The rapidly expanding City of Winnipeg had become the third-largest city in Canada by 1911. This growth drove the expansion of the public transit system, which in turn helped fuel the development of residential areas outside the downtown. The Rothesay Apartments, along with the rest of the West End (which Wolseley is a part of), were built during this period. Erected in 1912, the Rothesay was part of a banner year for Wolseley. The neighbourhood framed by Portage Avenue, Maryland Street, the Assiniboine River and Omand’s Creek would gain a staggering 266 buildings that year, with approximately $1.72 million being spent on construction (which would be almost $40 million in 2020!). These buildings included five apartment blocks, a church, two schools, 258 houses and the Rothesay. Constructing these buildings was a large accomplishment for the city during one of its busiest construction periods.
Located at 828 Preston Avenue, the Rothesay Apartments are just across the street from Vimy Ridge Park. An incredible structure, the Rothesay looks almost like a modernized castle with a rough cut stone foundation and grand brick facades crowned by a dentil cornice and decorative railing.
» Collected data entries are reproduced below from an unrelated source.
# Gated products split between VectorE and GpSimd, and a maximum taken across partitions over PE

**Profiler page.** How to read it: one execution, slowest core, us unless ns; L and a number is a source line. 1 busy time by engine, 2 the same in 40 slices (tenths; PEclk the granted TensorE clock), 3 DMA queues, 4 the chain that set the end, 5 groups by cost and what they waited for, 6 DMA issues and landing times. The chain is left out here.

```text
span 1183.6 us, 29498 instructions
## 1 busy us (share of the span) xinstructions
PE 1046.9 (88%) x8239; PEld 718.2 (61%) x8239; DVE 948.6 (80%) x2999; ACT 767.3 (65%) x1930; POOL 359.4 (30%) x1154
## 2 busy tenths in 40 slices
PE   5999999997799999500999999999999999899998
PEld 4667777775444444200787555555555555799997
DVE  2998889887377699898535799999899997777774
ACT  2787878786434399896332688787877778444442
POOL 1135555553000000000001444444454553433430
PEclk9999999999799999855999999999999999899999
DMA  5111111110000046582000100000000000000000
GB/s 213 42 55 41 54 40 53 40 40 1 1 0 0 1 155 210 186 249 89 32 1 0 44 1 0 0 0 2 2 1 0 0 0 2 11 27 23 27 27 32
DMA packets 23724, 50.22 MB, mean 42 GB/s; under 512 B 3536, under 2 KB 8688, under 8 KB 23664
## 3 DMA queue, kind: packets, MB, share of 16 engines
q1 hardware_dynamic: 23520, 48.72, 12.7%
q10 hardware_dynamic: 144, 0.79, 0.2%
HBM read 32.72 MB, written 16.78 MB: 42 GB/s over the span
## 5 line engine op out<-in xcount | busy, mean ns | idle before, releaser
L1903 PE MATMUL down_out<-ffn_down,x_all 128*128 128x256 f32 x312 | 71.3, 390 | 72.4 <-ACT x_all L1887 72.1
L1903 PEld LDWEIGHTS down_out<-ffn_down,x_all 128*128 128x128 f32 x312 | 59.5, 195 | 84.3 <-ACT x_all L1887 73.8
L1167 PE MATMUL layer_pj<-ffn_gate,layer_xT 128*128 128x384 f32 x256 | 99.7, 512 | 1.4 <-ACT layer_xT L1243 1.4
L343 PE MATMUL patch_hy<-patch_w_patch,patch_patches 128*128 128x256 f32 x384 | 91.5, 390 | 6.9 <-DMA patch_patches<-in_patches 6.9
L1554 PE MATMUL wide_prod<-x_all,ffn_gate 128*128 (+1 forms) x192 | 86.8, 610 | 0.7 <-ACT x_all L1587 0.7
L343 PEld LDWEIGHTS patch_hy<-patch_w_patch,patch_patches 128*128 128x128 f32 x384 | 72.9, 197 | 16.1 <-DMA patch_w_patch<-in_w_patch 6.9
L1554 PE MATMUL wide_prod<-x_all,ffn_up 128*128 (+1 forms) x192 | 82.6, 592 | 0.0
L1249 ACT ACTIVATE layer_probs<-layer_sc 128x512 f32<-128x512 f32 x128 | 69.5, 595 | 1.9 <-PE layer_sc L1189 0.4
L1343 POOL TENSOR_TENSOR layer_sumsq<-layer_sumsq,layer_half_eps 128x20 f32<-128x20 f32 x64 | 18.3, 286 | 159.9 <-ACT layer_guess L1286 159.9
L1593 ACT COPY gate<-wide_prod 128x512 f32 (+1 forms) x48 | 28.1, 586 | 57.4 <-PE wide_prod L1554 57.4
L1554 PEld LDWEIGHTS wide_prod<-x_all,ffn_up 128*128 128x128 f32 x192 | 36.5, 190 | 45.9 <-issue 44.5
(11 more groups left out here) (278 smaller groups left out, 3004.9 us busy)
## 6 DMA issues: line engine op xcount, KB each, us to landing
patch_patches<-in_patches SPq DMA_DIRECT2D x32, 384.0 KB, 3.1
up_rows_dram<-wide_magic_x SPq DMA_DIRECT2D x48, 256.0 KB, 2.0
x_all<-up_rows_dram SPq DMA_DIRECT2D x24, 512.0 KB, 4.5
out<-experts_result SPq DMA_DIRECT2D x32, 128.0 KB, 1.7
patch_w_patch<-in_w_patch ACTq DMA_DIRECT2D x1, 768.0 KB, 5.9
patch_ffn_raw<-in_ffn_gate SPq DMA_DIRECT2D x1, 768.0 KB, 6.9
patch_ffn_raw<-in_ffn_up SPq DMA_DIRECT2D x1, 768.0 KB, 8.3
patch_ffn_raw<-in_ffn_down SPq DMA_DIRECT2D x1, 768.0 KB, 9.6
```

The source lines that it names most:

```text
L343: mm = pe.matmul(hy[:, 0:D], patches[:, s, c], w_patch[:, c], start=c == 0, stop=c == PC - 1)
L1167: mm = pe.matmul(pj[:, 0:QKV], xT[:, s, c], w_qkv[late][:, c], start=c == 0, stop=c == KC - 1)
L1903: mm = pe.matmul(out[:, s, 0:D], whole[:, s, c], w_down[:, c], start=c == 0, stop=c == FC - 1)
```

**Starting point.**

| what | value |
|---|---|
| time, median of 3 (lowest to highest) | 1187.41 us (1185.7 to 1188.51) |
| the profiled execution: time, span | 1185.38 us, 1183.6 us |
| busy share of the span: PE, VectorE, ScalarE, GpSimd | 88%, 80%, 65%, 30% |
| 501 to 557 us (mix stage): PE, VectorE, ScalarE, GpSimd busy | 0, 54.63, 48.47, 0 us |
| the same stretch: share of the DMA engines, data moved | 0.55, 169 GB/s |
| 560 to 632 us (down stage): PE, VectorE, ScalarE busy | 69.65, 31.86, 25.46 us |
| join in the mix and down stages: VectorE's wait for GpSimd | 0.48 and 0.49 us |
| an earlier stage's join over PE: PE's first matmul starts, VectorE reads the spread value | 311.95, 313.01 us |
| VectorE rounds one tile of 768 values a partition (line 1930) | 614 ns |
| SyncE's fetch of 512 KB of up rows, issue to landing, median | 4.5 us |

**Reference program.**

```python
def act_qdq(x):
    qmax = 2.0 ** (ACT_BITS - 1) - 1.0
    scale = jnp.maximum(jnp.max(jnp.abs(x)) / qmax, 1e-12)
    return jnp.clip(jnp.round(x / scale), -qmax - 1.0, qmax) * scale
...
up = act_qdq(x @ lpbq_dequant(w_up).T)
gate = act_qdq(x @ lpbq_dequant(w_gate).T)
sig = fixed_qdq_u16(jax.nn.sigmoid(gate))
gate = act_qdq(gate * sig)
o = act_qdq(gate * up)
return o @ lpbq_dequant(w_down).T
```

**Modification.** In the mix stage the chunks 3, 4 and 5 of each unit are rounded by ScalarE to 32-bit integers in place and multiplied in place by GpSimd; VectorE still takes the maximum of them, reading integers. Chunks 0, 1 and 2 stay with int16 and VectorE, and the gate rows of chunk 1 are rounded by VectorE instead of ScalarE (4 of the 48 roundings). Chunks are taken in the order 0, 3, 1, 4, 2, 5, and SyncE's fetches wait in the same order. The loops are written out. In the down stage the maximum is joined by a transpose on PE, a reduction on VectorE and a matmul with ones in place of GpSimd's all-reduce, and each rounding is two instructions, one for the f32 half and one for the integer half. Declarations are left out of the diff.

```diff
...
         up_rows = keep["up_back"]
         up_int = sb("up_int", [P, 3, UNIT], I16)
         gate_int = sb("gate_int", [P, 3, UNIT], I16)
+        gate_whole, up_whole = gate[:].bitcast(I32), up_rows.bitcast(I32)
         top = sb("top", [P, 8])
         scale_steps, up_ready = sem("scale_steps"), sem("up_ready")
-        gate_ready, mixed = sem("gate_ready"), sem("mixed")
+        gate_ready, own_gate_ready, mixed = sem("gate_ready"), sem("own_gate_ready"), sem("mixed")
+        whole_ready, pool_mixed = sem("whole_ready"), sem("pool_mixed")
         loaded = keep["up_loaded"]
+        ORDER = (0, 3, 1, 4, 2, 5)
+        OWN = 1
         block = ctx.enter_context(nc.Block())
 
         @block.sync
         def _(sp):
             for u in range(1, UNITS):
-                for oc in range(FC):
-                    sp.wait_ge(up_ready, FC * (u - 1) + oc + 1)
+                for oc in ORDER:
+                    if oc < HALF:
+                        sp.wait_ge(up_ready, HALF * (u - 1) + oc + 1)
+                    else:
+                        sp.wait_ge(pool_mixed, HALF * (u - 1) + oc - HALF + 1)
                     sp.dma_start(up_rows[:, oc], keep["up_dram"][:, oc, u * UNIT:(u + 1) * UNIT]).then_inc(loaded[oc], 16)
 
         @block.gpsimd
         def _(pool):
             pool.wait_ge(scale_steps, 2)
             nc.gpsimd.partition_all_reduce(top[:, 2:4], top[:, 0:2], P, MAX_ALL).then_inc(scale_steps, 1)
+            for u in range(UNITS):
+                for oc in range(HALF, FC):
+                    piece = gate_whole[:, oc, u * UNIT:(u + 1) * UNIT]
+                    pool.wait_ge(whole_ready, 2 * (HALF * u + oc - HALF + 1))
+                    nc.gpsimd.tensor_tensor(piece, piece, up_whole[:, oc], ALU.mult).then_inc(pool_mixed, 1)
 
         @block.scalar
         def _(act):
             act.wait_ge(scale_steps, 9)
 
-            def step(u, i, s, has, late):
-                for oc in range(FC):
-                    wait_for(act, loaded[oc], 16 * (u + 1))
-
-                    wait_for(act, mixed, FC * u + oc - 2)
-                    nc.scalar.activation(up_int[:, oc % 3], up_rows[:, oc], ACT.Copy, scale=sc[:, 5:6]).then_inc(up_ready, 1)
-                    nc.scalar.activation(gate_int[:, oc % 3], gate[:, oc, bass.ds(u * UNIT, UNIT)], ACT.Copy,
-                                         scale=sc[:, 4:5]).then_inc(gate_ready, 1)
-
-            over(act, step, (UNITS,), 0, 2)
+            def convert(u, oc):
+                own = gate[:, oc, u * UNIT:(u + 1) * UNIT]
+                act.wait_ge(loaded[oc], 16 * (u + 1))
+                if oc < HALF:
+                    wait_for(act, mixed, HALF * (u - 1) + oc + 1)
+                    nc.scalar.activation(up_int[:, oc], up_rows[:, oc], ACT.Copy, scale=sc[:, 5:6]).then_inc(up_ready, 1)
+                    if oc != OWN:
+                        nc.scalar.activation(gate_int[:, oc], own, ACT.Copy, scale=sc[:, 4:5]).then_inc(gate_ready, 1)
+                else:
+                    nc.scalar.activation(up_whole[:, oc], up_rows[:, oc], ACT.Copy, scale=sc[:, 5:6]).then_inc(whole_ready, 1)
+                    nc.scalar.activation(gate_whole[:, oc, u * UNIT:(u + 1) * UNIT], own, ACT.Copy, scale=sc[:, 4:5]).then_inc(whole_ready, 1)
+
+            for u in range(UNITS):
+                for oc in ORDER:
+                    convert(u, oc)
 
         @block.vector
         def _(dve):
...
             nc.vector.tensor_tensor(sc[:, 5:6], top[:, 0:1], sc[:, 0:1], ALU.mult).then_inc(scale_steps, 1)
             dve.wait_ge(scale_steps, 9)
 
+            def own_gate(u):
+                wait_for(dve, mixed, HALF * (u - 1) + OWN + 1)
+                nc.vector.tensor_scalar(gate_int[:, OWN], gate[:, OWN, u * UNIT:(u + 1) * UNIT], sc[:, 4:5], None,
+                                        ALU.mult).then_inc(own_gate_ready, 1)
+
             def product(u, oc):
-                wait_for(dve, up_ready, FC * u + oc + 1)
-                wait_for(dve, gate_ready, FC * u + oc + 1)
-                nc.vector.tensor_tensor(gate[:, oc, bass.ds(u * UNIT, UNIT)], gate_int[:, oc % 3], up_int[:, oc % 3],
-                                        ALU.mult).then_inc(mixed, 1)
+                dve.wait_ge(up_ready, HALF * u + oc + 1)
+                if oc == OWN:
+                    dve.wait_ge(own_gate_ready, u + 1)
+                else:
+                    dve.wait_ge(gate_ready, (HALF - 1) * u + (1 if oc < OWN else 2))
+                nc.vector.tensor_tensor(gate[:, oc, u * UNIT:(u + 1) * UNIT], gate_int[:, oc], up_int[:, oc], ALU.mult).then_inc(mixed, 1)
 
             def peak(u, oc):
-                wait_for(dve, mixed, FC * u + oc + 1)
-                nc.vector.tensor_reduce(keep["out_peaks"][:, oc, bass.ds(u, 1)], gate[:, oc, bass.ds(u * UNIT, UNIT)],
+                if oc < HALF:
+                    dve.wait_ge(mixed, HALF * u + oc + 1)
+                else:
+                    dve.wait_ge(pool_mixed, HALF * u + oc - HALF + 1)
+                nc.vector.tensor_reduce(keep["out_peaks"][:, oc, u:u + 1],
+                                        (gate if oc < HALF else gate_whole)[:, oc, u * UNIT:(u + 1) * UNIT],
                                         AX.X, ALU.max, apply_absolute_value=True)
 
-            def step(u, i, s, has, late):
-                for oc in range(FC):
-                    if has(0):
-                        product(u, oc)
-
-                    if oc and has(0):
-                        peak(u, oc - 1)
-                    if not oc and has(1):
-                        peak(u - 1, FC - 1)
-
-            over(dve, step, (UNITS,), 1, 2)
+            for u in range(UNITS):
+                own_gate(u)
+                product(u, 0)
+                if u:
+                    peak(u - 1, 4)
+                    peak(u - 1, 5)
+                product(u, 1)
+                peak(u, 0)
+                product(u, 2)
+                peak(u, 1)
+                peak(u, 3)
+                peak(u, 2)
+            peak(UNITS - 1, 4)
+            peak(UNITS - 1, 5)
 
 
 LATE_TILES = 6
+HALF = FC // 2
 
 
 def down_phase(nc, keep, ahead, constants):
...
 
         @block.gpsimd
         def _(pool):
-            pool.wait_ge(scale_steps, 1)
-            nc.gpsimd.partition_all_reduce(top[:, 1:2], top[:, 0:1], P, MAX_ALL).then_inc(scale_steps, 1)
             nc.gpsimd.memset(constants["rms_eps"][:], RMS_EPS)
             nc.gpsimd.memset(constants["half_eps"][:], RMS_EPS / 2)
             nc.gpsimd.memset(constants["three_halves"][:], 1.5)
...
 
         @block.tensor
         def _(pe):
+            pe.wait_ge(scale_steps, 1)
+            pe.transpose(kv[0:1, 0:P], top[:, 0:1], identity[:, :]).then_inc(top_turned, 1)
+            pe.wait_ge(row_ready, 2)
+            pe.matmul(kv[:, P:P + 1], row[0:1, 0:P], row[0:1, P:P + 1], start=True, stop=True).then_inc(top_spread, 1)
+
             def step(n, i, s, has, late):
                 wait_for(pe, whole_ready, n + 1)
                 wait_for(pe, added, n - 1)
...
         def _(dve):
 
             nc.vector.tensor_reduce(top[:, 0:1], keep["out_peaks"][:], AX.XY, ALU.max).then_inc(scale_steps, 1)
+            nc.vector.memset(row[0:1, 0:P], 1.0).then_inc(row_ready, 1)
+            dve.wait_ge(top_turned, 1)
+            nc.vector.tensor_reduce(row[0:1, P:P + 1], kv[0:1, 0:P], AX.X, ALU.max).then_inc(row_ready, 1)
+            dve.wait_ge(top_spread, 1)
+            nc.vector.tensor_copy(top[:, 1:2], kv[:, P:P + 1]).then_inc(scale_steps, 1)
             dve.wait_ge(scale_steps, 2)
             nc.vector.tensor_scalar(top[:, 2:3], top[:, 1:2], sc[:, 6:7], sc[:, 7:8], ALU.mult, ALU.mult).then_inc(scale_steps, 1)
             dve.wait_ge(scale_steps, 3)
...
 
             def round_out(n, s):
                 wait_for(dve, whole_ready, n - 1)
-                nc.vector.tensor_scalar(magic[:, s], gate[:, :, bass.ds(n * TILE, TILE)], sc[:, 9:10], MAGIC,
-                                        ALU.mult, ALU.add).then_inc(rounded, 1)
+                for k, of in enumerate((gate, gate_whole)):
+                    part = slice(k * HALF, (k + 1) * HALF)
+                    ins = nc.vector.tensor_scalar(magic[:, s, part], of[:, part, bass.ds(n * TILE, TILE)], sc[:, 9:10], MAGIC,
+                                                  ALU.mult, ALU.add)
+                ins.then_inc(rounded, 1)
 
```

Owners Peter Smith and George H. Kirkpatrick also functioned as the contractors for the project, which was designed by Winnipeg architect H. E. Matthews. Matthews was responsible for designing many remarkable buildings in the city such as the Aldous Building in 1905, the St. Matthew’s Anglican Church in 1913, the Bell Block in 1905, and even the seven-storey Keewayden Building at 138 Portage Avenue, built in 1909. An elegant mix of classical architectural styling, the Rothesay attracted middle-to-upper-income residents. Co-owner Kirkpatrick also resided there until the mid-1940s, showing a clear indication of how invested the owners were in the design, construction, functionality and maintenance of the building.
While there is no specific mention of where the apartment’s name “Rothesay” came from, one cannot help but wonder if the owners were thinking of Scotland’s Rothesay Castle. The 13th-century castle on the Isle of Bute was built by the Stewart family and is famous for its circular defensive wall. Perhaps one of the Rothesay’s owners had ties to Scotland which they wished to honour when naming their new building in Winnipeg?
Due to its convenient location at the southeast corner of Preston Avenue and Home Street, the Rothesay also had the extra highlight of overlooking St. James Park, which is known as Vimy Ridge Park today. Not only does the park provide beautiful scenery to admire through the windows of the Rothesay, but it also provides a buffer, shielding the building from the busy Portage Avenue. With graceful old trees, flowerbeds, vast lawns, a playground, splash pad, picnic tables, benches and walkways throughout, Vimy Ridge Park makes a perfect location for a relaxing stroll and also acts as a sort of shared “yard” for residents of the Rothesay. Vimy Ridge Park, which the city established in 1894, was also one of Winnipeg’s first eight parks alongside Elm Park in 1890 and Central Park in 1893. Yet despite this tranquil setting, the Rothesay is still conveniently located within walking distance of shops, schools, entertainment and public transportation, achieving a walkability score of 78% (very walkable, good transit, biker’s paradise) from Walk Score.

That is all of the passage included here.